Regarding the impact of such salaries on value for money to the US taxpayer:
A recent analysis by the Kaiser Family Foundation and Boston University found that these technical assistance, program management, and overhead costs are negatively correlated with improvements in health outcomes,
Together with improved underlying conditions, investment in national systems rather than external executives would provide an exit strategy for future administrations (malaria, tuberculosis, and HIV/AIDS are all predominantly diseases of poverty). Good public health.
Pillar Three: Aiming for Independence or Dependency?
Pillar Three, ‘Making America more Prosperous,’ emphasizes US-based manufacture of health commodities such as diagnostics, medicines, and vaccines for the rest of the world to use. This smells of a concession to the make-in-America lobby – not in itself a bad thing – but sits well with the first pillar (surveil, sow fear, lock down, mass vaccinate, and concentrate wealth that we saw in Covid) and poorly with the idea of building capacity and self-reliance in recipient countries so that the US taxpayer is not forever on the hook.
Throughout the strategy, we hear of the efficiencies of bilateral approaches – the US will work directly with recipient country governments as much as possible, reducing reliance on the wealthy international bureaucracies that absorb so much funding intended for other people. This is consistent with the US administration’s approach in leaving the WHO and defunding Gavi, and promises actual capacity building essential for an exit strategy (which the current system of expanding centralized agencies works against). However, there is no mention of the downside and how this will be managed – the US will find itself funding parallel programs to other donors, resulting in duplication and multiplying reporting requirements. More experienced strategists would have addressed this – it is hoped that this can be achieved without repeating the mistakes of the past.
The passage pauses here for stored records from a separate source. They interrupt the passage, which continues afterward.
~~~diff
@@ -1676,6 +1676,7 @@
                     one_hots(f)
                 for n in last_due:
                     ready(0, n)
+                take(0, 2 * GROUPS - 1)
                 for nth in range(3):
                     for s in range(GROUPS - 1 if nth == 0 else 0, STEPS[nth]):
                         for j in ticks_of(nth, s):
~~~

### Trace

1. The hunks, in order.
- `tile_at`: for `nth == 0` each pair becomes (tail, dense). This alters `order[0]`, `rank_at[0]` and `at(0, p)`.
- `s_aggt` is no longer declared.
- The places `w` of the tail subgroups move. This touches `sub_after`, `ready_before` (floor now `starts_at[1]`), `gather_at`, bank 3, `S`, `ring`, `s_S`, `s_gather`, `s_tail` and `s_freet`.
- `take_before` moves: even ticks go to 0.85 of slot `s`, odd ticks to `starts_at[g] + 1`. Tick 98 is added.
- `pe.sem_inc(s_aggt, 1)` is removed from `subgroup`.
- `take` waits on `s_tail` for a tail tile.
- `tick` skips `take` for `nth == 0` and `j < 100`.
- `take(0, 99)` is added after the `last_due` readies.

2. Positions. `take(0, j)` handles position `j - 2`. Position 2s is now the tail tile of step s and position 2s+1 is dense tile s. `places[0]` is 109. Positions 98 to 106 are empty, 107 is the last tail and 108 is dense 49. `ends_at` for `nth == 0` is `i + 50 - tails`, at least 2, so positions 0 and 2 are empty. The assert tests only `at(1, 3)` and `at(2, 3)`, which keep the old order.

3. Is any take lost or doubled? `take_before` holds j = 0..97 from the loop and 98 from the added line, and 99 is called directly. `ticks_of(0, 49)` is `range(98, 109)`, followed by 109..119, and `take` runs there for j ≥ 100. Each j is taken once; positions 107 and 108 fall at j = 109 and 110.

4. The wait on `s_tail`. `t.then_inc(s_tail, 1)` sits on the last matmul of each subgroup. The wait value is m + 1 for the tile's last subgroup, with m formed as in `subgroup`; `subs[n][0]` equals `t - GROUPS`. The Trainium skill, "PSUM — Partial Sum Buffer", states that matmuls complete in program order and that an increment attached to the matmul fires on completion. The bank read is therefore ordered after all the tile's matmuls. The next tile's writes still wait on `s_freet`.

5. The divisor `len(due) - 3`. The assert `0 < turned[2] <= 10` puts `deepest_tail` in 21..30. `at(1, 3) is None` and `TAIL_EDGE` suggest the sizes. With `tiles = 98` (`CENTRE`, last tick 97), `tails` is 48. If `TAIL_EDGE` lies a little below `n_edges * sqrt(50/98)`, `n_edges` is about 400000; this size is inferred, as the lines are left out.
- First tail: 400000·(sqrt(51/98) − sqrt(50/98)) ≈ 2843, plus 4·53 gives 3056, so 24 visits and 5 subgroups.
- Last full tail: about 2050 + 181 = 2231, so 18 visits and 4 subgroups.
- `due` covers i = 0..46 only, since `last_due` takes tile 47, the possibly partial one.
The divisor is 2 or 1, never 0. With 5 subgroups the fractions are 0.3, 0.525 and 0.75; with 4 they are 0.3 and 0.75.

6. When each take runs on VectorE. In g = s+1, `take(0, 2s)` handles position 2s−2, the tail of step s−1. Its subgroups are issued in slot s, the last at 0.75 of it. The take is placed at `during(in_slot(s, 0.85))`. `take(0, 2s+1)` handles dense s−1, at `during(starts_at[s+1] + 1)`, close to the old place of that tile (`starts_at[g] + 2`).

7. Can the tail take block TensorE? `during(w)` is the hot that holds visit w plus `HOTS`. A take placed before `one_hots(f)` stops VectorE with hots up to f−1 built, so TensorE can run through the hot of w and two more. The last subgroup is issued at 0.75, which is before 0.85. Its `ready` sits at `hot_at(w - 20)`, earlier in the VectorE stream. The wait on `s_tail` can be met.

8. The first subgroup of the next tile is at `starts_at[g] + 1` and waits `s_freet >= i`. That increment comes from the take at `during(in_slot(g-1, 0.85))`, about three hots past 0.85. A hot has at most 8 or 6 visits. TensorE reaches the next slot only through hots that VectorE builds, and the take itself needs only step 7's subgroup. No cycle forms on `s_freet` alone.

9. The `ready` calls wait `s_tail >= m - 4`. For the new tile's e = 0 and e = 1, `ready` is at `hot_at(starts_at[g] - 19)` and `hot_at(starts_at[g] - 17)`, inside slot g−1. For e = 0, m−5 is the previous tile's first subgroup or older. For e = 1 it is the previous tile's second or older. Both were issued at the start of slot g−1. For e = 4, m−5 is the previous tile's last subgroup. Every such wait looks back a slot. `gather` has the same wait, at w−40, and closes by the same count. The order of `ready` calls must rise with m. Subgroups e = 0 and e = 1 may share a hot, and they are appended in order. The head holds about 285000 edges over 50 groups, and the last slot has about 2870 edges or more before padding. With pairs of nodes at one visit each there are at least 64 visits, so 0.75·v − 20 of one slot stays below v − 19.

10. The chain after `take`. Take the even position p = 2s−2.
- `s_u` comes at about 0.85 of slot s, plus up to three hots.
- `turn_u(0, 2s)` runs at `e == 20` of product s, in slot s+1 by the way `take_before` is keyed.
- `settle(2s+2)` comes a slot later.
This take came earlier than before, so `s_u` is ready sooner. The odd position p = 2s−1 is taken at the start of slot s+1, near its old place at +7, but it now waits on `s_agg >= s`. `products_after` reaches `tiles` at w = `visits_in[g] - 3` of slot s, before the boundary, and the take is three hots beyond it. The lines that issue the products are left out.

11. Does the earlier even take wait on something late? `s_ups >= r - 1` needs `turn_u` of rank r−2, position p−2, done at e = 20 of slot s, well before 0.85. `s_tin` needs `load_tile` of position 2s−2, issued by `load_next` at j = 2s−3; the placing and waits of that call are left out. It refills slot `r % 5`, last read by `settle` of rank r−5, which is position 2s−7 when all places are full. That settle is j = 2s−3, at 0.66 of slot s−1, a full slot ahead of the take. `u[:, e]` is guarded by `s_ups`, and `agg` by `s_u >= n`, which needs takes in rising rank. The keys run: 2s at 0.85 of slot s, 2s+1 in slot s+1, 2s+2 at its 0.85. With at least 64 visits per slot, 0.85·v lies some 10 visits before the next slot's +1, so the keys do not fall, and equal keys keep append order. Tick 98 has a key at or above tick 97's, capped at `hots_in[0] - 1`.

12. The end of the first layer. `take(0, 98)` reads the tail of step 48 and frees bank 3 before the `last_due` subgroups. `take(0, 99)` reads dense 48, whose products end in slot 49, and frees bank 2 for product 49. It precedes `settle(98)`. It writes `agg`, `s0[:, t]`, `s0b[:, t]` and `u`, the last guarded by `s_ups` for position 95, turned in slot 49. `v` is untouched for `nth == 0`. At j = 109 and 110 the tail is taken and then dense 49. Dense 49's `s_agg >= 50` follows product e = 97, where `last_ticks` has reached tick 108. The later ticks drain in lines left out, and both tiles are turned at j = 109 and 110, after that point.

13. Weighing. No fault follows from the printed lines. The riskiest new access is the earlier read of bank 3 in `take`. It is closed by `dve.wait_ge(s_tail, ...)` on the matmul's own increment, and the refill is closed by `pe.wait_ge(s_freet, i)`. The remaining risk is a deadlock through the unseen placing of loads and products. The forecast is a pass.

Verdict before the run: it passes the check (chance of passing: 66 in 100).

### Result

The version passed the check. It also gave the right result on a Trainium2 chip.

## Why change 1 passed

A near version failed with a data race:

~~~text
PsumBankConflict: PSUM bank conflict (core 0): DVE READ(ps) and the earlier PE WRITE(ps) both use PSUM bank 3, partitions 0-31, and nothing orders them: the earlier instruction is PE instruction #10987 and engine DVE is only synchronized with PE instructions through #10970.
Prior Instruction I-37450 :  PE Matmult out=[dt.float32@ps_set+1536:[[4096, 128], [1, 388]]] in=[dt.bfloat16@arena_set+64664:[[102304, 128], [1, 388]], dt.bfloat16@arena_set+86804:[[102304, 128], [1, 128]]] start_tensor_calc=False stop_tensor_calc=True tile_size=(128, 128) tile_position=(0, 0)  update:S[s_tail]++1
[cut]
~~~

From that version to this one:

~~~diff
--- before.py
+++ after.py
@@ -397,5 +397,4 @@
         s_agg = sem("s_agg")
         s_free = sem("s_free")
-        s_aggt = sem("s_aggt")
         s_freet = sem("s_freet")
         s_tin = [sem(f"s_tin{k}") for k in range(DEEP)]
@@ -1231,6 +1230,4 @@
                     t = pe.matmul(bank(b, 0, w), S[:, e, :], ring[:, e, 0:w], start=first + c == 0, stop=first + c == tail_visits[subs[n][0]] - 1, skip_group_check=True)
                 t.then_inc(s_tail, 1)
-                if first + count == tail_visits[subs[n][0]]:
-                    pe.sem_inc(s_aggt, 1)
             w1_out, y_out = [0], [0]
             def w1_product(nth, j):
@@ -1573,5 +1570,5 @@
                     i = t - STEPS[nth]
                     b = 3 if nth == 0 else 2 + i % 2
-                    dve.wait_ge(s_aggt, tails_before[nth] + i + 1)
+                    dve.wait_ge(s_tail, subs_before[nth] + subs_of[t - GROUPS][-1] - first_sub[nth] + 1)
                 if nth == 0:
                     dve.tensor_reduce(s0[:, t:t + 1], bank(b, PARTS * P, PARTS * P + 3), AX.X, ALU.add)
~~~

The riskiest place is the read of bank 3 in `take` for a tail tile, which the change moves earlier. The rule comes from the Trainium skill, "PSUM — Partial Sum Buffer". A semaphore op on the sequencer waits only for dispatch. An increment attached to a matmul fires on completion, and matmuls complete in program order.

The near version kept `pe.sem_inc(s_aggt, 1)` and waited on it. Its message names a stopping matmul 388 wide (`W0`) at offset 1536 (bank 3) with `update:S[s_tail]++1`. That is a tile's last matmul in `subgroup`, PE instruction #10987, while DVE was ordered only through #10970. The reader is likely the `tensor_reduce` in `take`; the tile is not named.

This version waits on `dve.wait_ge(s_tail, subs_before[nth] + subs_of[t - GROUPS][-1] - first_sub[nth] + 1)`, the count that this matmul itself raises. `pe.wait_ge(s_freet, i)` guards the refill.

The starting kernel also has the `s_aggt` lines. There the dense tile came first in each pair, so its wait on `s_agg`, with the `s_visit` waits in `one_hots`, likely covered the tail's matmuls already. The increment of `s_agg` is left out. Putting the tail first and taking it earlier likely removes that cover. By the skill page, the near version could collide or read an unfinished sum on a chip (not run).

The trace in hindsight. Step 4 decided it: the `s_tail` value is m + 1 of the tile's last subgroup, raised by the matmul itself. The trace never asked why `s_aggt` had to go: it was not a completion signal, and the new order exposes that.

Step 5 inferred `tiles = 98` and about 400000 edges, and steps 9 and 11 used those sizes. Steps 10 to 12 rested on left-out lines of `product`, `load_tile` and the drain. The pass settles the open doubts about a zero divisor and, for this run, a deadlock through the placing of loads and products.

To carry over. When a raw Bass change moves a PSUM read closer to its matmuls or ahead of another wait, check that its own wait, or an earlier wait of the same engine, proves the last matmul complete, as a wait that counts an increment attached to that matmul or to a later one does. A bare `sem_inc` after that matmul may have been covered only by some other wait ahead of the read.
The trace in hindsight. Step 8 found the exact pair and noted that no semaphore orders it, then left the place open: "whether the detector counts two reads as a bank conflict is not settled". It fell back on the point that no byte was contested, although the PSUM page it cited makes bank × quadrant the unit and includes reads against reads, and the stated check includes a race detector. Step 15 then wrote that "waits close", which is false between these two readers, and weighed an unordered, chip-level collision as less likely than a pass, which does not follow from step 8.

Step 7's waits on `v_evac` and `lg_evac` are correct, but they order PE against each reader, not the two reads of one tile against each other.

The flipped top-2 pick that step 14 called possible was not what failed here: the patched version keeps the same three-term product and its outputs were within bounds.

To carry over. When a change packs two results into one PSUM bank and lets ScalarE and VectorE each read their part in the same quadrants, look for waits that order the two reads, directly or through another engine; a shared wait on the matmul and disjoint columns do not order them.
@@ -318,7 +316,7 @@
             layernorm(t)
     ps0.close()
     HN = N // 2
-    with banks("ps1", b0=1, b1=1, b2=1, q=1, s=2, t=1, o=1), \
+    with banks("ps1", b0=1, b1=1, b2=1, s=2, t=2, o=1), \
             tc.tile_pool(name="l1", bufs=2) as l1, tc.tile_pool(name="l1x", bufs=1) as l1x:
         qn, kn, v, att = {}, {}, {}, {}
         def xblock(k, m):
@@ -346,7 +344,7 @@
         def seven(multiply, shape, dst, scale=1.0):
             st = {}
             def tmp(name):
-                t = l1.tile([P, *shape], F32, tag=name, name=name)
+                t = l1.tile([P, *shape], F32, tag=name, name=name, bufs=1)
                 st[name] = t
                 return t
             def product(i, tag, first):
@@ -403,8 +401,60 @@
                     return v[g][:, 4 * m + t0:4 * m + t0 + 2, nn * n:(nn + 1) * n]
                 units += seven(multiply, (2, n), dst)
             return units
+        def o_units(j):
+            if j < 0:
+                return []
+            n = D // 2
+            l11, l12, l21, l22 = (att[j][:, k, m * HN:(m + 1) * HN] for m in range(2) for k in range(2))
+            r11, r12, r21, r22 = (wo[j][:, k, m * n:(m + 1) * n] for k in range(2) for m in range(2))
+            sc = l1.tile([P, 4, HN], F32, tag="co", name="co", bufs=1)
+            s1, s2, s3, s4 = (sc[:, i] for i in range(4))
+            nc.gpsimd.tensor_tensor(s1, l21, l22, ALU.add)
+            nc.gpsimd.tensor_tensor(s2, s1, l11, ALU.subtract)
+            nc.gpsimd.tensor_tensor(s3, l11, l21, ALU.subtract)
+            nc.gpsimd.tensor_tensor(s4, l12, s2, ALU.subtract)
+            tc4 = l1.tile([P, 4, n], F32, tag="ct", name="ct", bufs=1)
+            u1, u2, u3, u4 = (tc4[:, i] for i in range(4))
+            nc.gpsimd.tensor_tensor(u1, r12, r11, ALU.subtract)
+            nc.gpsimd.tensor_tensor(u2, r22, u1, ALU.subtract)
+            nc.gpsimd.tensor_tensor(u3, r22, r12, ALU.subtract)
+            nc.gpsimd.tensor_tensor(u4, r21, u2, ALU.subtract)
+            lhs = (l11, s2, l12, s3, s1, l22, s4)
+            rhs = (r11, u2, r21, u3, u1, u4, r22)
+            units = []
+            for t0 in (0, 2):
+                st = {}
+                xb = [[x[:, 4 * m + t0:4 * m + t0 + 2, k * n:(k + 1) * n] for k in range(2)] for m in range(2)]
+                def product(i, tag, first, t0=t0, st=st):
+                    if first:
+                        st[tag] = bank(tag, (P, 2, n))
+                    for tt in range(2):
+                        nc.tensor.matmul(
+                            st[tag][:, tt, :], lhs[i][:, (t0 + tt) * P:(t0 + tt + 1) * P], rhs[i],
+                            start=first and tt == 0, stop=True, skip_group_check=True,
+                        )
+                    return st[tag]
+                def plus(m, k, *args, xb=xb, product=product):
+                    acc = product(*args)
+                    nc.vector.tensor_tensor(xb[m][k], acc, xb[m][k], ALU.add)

A Step Forward, but not yet out of the Mud
If the underlying driver of the new US global health strategy is to build capacity within recipient countries towards self-sufficiency, reducing or removing the burden on US citizens, then all will win from this approach. Such an outcome will also require fair and mutually beneficial trade to ensure economies grow, which the third pillar here does not discuss. Policies are needed that do not start or support wars and foment large-scale disorder, and are based on sound public health rather than profit.
Implementation of direct government support will also require a willingness to swallow some missteps by recipient countries in building self-reliance – we have accepted gross missteps from our ever-growing international bureaucracies, so this should not be an impediment.
If an underlying driver is also to perpetuate the falsifying pandemic risk to ensure profit and wealth concentration for large Pharma and biotech companies, then Pillar One sets a good basis, and Pillar Three can be seen in that context. In this case, the US should rejoin the WHO and the broader pandemic industrial complex, enjoy the feeding frenzy while it lasts, and accept that global health in general will continue to slide.
Given the emphasis of the current administration on increased transparency and the role of evidence in domestic public health, against the preference of very powerful lobbies, a return to a solid evidence-based approach seems to be intended. The idea of building integrated domestic capacity so that countries can take over their own healthcare is commendable, commonsense, and aligns with the WHO and Gavi withdrawal. The stated commitment to keep overall funding at current levels for existing commitments should address concerns regarding short-term harms arising during the period of change.
The overall intent of the US global health strategy seems good – it just reads as if not all their writers and strategists are on board with it. If it is to work, a more cohesive approach will be needed, and some preparation for the obvious pitfalls it is going to encounter.